I recently spoke to Sue Holmes (who is a wonderful book blogger - you should totally check out her site, Crushing Cinders!) about juggling my twin jobs as a psychologist and an author. I often get questions about this and if you're interested, read on!

 Writers always bring themselves — their hopes, fears, experiences — to their stories, and I am no exception. By profession, I’m a Counselling Psychologist in private practice, dealing primarily with adult victims of crime and trauma. It’s tough work and to combat creeping burnout, I started writing fiction several years ago. 

I think that being a psychologist helps me have a deeper understanding of human nature, and the problems that can occur. Many of my characters (like many people in real life) have problems of, for example, anxiety, depression or post-traumatic stress.

And I think I write more accurately about this because I know what it looks and feels like. I think (I hope!) that my writing, guided by my learning and experience, is deeper, more nuanced, more complex and realistic when it comes to psychological issues.

Because I live in a society with high rates of inter-personal violence, I’ve heard the accounts of people who’ve experienced the real thing (or have relatives who have). I no longer have the stomach for graphic violence in books — the sort of “torture porn” that puts you in an almost complicit ride-along with the evil serial killer as he mutilates and brutalizes. I won’t write those books either.

Rather, I like to explore the character’s life and psyche after the event, showing the psychological and emotional consequences that victims of trauma are left to deal with. This aspect is often neglected in genre fiction — too often characters are bereaved, tortured, assaulted and experience all kinds of dramatic agonies, but are up and running, and pretty much back to normal by the next chapter. Take it from someone who listens to pain for a living: that’s not how it works in real life.

While my characters are informed by my knowledge of personality types, psychological traumas and psychopathology in general, I’m religious about keeping the specifics of my therapeutic work and my fiction-writing completely separate. My clients’ confidences are sacrosanct – they go into a locked vault in my brain and will never appear in one of my fictional characters or stories. What happens in therapy stays in therapy! I have no difficulty keeping them separate. My parallel jobs of writer and psychologist occupy very different head-spaces in me. I do them in separate physical locations, use different parts of my brain, and even do them on different days of the week.

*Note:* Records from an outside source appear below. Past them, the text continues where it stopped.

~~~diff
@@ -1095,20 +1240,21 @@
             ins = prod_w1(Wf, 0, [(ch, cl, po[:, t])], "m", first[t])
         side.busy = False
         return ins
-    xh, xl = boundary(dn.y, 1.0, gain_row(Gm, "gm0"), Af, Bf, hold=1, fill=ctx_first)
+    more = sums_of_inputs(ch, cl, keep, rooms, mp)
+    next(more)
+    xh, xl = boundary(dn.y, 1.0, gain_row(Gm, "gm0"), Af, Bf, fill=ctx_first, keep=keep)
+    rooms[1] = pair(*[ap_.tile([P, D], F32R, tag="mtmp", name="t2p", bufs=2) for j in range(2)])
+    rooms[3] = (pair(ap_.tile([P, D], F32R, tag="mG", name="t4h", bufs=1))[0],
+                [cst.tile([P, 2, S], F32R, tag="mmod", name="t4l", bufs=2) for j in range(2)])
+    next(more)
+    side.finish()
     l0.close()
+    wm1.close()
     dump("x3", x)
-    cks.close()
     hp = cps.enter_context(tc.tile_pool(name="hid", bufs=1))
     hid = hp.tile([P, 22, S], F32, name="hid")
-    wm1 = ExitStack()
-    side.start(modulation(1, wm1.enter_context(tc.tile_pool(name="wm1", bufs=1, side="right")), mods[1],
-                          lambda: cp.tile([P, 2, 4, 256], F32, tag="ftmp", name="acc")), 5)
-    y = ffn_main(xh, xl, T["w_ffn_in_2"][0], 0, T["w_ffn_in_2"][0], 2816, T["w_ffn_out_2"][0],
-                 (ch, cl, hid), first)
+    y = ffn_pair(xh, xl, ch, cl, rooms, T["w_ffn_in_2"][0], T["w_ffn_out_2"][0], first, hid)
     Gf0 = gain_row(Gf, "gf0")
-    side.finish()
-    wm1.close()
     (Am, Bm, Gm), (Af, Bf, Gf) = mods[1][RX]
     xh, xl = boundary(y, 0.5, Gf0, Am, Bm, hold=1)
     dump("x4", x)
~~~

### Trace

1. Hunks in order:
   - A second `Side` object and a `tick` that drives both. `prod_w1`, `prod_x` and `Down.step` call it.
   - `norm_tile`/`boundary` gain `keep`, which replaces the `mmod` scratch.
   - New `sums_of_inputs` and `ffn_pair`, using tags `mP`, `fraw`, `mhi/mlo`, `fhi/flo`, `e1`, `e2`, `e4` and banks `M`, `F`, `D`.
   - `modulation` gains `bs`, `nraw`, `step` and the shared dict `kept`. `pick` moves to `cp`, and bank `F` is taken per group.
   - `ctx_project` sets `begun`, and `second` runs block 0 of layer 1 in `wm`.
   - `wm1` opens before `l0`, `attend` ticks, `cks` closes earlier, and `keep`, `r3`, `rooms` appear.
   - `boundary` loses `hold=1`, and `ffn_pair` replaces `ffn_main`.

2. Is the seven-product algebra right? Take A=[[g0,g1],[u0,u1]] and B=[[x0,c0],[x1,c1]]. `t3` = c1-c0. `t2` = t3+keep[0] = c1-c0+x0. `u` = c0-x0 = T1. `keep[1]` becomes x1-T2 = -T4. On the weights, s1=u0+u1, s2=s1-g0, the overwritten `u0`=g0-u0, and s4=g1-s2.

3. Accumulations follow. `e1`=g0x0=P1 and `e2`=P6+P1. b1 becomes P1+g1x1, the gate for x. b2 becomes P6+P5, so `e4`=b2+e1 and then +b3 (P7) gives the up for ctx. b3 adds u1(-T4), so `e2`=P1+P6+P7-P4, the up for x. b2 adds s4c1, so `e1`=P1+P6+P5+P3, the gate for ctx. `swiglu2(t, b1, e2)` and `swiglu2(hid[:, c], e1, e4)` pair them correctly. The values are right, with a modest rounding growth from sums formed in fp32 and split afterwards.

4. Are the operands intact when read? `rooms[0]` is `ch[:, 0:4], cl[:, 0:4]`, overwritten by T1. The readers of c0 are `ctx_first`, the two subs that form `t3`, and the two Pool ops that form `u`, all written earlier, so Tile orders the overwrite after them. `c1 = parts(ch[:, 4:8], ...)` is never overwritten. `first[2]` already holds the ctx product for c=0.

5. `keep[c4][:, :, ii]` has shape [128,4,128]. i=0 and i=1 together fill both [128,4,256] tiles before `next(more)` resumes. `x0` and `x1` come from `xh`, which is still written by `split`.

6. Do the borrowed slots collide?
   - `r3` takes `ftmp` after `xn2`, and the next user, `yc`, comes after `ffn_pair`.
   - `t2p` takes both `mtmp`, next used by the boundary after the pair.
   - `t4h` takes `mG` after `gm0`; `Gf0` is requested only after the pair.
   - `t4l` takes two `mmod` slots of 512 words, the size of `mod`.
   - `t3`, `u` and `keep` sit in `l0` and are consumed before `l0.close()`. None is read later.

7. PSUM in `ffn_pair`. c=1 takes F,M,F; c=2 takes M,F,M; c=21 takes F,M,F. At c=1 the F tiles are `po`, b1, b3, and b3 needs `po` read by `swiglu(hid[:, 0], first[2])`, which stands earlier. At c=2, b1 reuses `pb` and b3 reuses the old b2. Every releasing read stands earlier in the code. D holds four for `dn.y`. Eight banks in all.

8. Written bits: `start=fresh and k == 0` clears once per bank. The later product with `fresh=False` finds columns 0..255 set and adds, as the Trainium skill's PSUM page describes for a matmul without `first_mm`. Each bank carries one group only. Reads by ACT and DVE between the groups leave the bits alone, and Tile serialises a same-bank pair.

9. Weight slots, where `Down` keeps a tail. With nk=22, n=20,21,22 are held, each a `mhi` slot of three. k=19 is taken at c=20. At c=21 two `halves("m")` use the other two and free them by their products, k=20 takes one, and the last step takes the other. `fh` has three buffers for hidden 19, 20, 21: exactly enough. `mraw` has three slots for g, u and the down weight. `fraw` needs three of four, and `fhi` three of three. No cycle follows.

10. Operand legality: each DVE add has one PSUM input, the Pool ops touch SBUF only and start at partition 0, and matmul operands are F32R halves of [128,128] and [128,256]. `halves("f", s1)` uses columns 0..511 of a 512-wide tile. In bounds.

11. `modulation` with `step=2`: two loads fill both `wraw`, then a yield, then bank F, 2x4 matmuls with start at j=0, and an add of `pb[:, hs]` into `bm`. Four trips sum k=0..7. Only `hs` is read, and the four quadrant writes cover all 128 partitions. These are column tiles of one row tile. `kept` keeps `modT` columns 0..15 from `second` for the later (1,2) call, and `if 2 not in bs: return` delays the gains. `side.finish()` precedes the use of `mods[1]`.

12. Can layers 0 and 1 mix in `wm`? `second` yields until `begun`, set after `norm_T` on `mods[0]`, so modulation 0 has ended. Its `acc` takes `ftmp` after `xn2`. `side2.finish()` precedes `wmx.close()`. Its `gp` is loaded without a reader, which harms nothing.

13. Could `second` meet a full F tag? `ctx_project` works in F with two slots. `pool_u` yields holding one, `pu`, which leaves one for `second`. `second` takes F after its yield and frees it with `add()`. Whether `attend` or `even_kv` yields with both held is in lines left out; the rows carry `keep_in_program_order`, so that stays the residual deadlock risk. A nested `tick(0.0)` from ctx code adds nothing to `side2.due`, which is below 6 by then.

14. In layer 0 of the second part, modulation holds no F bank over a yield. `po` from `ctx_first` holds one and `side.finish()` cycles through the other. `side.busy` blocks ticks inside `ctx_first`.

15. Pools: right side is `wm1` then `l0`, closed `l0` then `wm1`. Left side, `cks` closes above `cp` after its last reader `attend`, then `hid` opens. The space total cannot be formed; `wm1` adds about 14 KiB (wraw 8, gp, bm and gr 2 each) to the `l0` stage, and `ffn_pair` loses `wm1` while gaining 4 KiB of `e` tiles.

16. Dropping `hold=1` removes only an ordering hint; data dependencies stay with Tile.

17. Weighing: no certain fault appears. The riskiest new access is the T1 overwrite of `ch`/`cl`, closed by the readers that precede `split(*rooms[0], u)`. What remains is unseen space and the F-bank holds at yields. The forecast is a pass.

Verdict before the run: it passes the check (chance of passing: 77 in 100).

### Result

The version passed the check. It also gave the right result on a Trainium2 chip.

My own training and experience as a psychologist obviously also influences how I write therapy scenes in my fiction — those, too, are regularly portrayed in very inaccurate ways in fiction.  

I do get a kick out of writing characters who are psychologists, and who are not themselves unhinged, callous, or unprofessional in any of the clichéd ways so popular in fiction and Hollywood tropes. My psychologists are ethical experts, though flawed and inevitably impacted by the weight of the pain and cruelty they hear and absorb on a daily basis. It has always bothered me that psychologists in books and movies are so often portrayed as severely dysfunctional, sexually predatory and unethical. Most of us are really nice, compassionate, responsible and (mostly) sane professionals!